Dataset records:
──────
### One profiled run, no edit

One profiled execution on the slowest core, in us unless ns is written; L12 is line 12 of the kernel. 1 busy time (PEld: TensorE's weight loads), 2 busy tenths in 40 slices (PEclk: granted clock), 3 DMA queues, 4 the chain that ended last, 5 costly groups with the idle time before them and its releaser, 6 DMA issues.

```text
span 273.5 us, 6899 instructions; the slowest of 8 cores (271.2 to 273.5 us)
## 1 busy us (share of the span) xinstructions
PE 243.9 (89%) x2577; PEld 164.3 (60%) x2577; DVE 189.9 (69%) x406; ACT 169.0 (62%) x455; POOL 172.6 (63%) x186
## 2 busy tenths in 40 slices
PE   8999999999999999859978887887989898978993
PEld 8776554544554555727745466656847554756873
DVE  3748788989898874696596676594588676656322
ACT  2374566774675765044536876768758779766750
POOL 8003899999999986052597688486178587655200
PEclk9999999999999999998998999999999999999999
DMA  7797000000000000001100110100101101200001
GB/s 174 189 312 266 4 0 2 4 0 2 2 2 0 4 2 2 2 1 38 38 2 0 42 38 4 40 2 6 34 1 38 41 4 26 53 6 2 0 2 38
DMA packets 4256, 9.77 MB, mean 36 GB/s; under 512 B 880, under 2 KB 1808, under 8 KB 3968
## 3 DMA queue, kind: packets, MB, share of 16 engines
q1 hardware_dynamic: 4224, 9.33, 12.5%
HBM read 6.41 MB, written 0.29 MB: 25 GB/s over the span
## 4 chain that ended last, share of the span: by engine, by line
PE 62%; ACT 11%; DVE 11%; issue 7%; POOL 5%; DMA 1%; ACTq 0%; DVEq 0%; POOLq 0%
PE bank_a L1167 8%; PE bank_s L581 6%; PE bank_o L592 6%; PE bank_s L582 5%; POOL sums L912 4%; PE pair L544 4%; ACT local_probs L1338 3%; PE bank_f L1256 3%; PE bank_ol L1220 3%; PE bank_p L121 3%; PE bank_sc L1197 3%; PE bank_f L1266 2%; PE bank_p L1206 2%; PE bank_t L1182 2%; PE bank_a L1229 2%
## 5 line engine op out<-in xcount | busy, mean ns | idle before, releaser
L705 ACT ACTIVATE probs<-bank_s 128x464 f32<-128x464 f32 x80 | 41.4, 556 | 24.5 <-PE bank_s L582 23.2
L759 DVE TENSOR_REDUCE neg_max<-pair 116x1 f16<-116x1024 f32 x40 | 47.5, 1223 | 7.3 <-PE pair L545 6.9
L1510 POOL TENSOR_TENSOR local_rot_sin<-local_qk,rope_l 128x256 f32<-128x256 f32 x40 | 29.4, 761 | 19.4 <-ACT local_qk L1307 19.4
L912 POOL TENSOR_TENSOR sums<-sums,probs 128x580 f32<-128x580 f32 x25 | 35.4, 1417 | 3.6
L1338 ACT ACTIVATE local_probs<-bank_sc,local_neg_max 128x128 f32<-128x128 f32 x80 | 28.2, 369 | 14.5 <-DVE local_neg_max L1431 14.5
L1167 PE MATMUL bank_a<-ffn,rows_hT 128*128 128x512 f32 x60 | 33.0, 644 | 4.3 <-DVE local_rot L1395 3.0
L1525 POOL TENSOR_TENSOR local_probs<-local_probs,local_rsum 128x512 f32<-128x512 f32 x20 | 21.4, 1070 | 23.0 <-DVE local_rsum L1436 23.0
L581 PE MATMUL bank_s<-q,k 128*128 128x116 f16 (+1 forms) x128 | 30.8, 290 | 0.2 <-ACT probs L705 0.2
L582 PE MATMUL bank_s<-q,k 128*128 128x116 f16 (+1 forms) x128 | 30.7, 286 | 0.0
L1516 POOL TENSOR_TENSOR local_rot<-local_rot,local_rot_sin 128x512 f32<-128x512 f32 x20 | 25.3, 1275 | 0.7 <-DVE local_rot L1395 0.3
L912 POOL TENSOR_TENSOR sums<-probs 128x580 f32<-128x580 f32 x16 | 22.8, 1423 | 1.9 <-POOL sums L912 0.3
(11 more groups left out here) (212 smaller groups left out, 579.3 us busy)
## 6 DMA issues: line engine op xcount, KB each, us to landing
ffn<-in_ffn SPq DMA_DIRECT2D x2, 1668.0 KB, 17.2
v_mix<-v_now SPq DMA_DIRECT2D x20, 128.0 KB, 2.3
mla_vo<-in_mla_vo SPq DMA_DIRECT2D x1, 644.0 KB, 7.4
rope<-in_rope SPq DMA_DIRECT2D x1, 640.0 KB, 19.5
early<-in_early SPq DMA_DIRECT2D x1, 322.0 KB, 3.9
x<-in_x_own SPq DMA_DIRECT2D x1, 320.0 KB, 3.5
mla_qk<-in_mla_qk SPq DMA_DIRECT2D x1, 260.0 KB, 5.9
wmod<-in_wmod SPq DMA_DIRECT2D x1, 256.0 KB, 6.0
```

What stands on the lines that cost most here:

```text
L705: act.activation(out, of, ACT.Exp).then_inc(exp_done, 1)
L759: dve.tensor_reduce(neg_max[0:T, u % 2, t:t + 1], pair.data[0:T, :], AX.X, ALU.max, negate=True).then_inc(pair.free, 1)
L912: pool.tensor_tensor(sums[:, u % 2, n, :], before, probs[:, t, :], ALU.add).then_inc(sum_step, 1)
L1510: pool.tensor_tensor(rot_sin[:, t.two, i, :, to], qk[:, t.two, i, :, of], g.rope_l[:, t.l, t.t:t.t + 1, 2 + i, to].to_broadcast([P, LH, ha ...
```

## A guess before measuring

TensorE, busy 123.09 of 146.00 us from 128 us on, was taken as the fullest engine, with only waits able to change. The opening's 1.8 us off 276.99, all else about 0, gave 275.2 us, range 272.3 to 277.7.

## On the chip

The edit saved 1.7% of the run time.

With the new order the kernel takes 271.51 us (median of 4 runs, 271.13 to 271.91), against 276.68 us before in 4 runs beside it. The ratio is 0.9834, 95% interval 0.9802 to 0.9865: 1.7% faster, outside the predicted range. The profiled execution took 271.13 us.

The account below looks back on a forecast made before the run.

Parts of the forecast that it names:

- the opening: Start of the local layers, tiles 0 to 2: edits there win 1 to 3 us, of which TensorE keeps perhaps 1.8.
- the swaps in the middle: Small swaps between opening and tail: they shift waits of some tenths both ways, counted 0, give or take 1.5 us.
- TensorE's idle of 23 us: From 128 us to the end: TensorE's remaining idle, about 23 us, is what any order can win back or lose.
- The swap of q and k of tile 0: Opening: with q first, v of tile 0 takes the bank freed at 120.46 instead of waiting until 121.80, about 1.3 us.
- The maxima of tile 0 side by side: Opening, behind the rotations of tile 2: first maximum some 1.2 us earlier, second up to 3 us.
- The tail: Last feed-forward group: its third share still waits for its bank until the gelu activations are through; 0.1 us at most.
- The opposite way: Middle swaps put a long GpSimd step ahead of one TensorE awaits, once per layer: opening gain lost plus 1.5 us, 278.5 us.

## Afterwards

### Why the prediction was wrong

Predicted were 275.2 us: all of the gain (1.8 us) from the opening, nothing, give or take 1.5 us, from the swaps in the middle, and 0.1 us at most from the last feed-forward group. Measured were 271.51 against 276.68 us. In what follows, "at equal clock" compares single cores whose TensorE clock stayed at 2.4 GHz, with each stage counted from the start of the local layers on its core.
──────
## Assignment
Return all of the entries exactly as they were supplied.

## Result
### One profiled run, no edit

One profiled execution on the slowest core, in us unless ns is written; L12 is line 12 of the kernel. 1 busy time (PEld: TensorE's weight loads), 2 busy tenths in 40 slices (PEclk: granted clock), 3 DMA queues, 4 the chain that ended last, 5 costly groups with the idle time before them and its releaser, 6 DMA issues.

```text
span 273.5 us, 6899 instructions; the slowest of 8 cores (271.2 to 273.5 us)
## 1 busy us (share of the span) xinstructions
PE 243.9 (89%) x2577; PEld 164.3 (60%) x2577; DVE 189.9 (69%) x406; ACT 169.0 (62%) x455; POOL 172.6 (63%) x186
## 2 busy tenths in 40 slices
PE   8999999999999999859978887887989898978993
PEld 8776554544554555727745466656847554756873
DVE  3748788989898874696596676594588676656322
ACT  2374566774675765044536876768758779766750
POOL 8003899999999986052597688486178587655200
PEclk9999999999999999998998999999999999999999
DMA  7797000000000000001100110100101101200001
GB/s 174 189 312 266 4 0 2 4 0 2 2 2 0 4 2 2 2 1 38 38 2 0 42 38 4 40 2 6 34 1 38 41 4 26 53 6 2 0 2 38
DMA packets 4256, 9.77 MB, mean 36 GB/s; under 512 B 880, under 2 KB 1808, under 8 KB 3968
## 3 DMA queue, kind: packets, MB, share of 16 engines
q1 hardware_dynamic: 4224, 9.33, 12.5%
HBM read 6.41 MB, written 0.29 MB: 25 GB/s over the span
## 4 chain that ended last, share of the span: by engine, by line
PE 62%; ACT 11%; DVE 11%; issue 7%; POOL 5%; DMA 1%; ACTq 0%; DVEq 0%; POOLq 0%
PE bank_a L1167 8%; PE bank_s L581 6%; PE bank_o L592 6%; PE bank_s L582 5%; POOL sums L912 4%; PE pair L544 4%; ACT local_probs L1338 3%; PE bank_f L1256 3%; PE bank_ol L1220 3%; PE bank_p L121 3%; PE bank_sc L1197 3%; PE bank_f L1266 2%; PE bank_p L1206 2%; PE bank_t L1182 2%; PE bank_a L1229 2%
## 5 line engine op out<-in xcount | busy, mean ns | idle before, releaser
L705 ACT ACTIVATE probs<-bank_s 128x464 f32<-128x464 f32 x80 | 41.4, 556 | 24.5 <-PE bank_s L582 23.2
L759 DVE TENSOR_REDUCE neg_max<-pair 116x1 f16<-116x1024 f32 x40 | 47.5, 1223 | 7.3 <-PE pair L545 6.9
L1510 POOL TENSOR_TENSOR local_rot_sin<-local_qk,rope_l 128x256 f32<-128x256 f32 x40 | 29.4, 761 | 19.4 <-ACT local_qk L1307 19.4
L912 POOL TENSOR_TENSOR sums<-sums,probs 128x580 f32<-128x580 f32 x25 | 35.4, 1417 | 3.6
L1338 ACT ACTIVATE local_probs<-bank_sc,local_neg_max 128x128 f32<-128x128 f32 x80 | 28.2, 369 | 14.5 <-DVE local_neg_max L1431 14.5
L1167 PE MATMUL bank_a<-ffn,rows_hT 128*128 128x512 f32 x60 | 33.0, 644 | 4.3 <-DVE local_rot L1395 3.0
L1525 POOL TENSOR_TENSOR local_probs<-local_probs,local_rsum 128x512 f32<-128x512 f32 x20 | 21.4, 1070 | 23.0 <-DVE local_rsum L1436 23.0
L581 PE MATMUL bank_s<-q,k 128*128 128x116 f16 (+1 forms) x128 | 30.8, 290 | 0.2 <-ACT probs L705 0.2
L582 PE MATMUL bank_s<-q,k 128*128 128x116 f16 (+1 forms) x128 | 30.7, 286 | 0.0
L1516 POOL TENSOR_TENSOR local_rot<-local_rot,local_rot_sin 128x512 f32<-128x512 f32 x20 | 25.3, 1275 | 0.7 <-DVE local_rot L1395 0.3
L912 POOL TENSOR_TENSOR sums<-probs 128x580 f32<-128x580 f32 x16 | 22.8, 1423 | 1.9 <-POOL sums L912 0.3
(11 more groups left out here) (212 smaller groups left out, 579.3 us busy)
## 6 DMA issues: line engine op xcount, KB each, us to landing
ffn<-in_ffn SPq DMA_DIRECT2D x2, 1668.0 KB, 17.2
v_mix<-v_now SPq DMA_DIRECT2D x20, 128.0 KB, 2.3
mla_vo<-in_mla_vo SPq DMA_DIRECT2D x1, 644.0 KB, 7.4
rope<-in_rope SPq DMA_DIRECT2D x1, 640.0 KB, 19.5
early<-in_early SPq DMA_DIRECT2D x1, 322.0 KB, 3.9
x<-in_x_own SPq DMA_DIRECT2D x1, 320.0 KB, 3.5
mla_qk<-in_mla_qk SPq DMA_DIRECT2D x1, 260.0 KB, 5.9
wmod<-in_wmod SPq DMA_DIRECT2D x1, 256.0 KB, 6.0
```

What stands on the lines that cost most here:

```text
L705: act.activation(out, of, ACT.Exp).then_inc(exp_done, 1)
L759: dve.tensor_reduce(neg_max[0:T, u % 2, t:t + 1], pair.data[0:T, :], AX.X, ALU.max, negate=True).then_inc(pair.free, 1)
L912: pool.tensor_tensor(sums[:, u % 2, n, :], before, probs[:, t, :], ALU.add).then_inc(sum_step, 1)
L1510: pool.tensor_tensor(rot_sin[:, t.two, i, :, to], qk[:, t.two, i, :, of], g.rope_l[:, t.l, t.t:t.t + 1, 2 + i, to].to_broadcast([P, LH, ha ...
```

## A guess before measuring

TensorE, busy 123.09 of 146.00 us from 128 us on, was taken as the fullest engine, with only waits able to change. The opening's 1.8 us off 276.99, all else about 0, gave 275.2 us, range 272.3 to 277.7.

## On the chip

The edit saved 1.7% of the run time.

With the new order the kernel takes 271.51 us (median of 4 runs, 271.13 to 271.91), against 276.68 us before in 4 runs beside it. The ratio is 0.9834, 95% interval 0.9802 to 0.9865: 1.7% faster, outside the predicted range. The profiled execution took 271.13 us.

The account below looks back on a forecast made before the run.

Parts of the forecast that it names:

- the opening: Start of the local layers, tiles 0 to 2: edits there win 1 to 3 us, of which TensorE keeps perhaps 1.8.
- the swaps in the middle: Small swaps between opening and tail: they shift waits of some tenths both ways, counted 0, give or take 1.5 us.
- TensorE's idle of 23 us: From 128 us to the end: TensorE's remaining idle, about 23 us, is what any order can win back or lose.
- The swap of q and k of tile 0: Opening: with q first, v of tile 0 takes the bank freed at 120.46 instead of waiting until 121.80, about 1.3 us.
- The maxima of tile 0 side by side: Opening, behind the rotations of tile 2: first maximum some 1.2 us earlier, second up to 3 us.
- The tail: Last feed-forward group: its third share still waits for its bank until the gelu activations are through; 0.1 us at most.
- The opposite way: Middle swaps put a long GpSimd step ahead of one TensorE awaits, once per layer: opening gain lost plus 1.5 us, 278.5 us.

## Afterwards

### Why the prediction was wrong

Predicted were 275.2 us: all of the gain (1.8 us) from the opening, nothing, give or take 1.5 us, from the swaps in the middle, and 0.1 us at most from the last feed-forward group. Measured were 271.51 against 276.68 us. In what follows, "at equal clock" compares single cores whose TensorE clock stayed at 2.4 GHz, with each stage counted from the start of the local layers on its core.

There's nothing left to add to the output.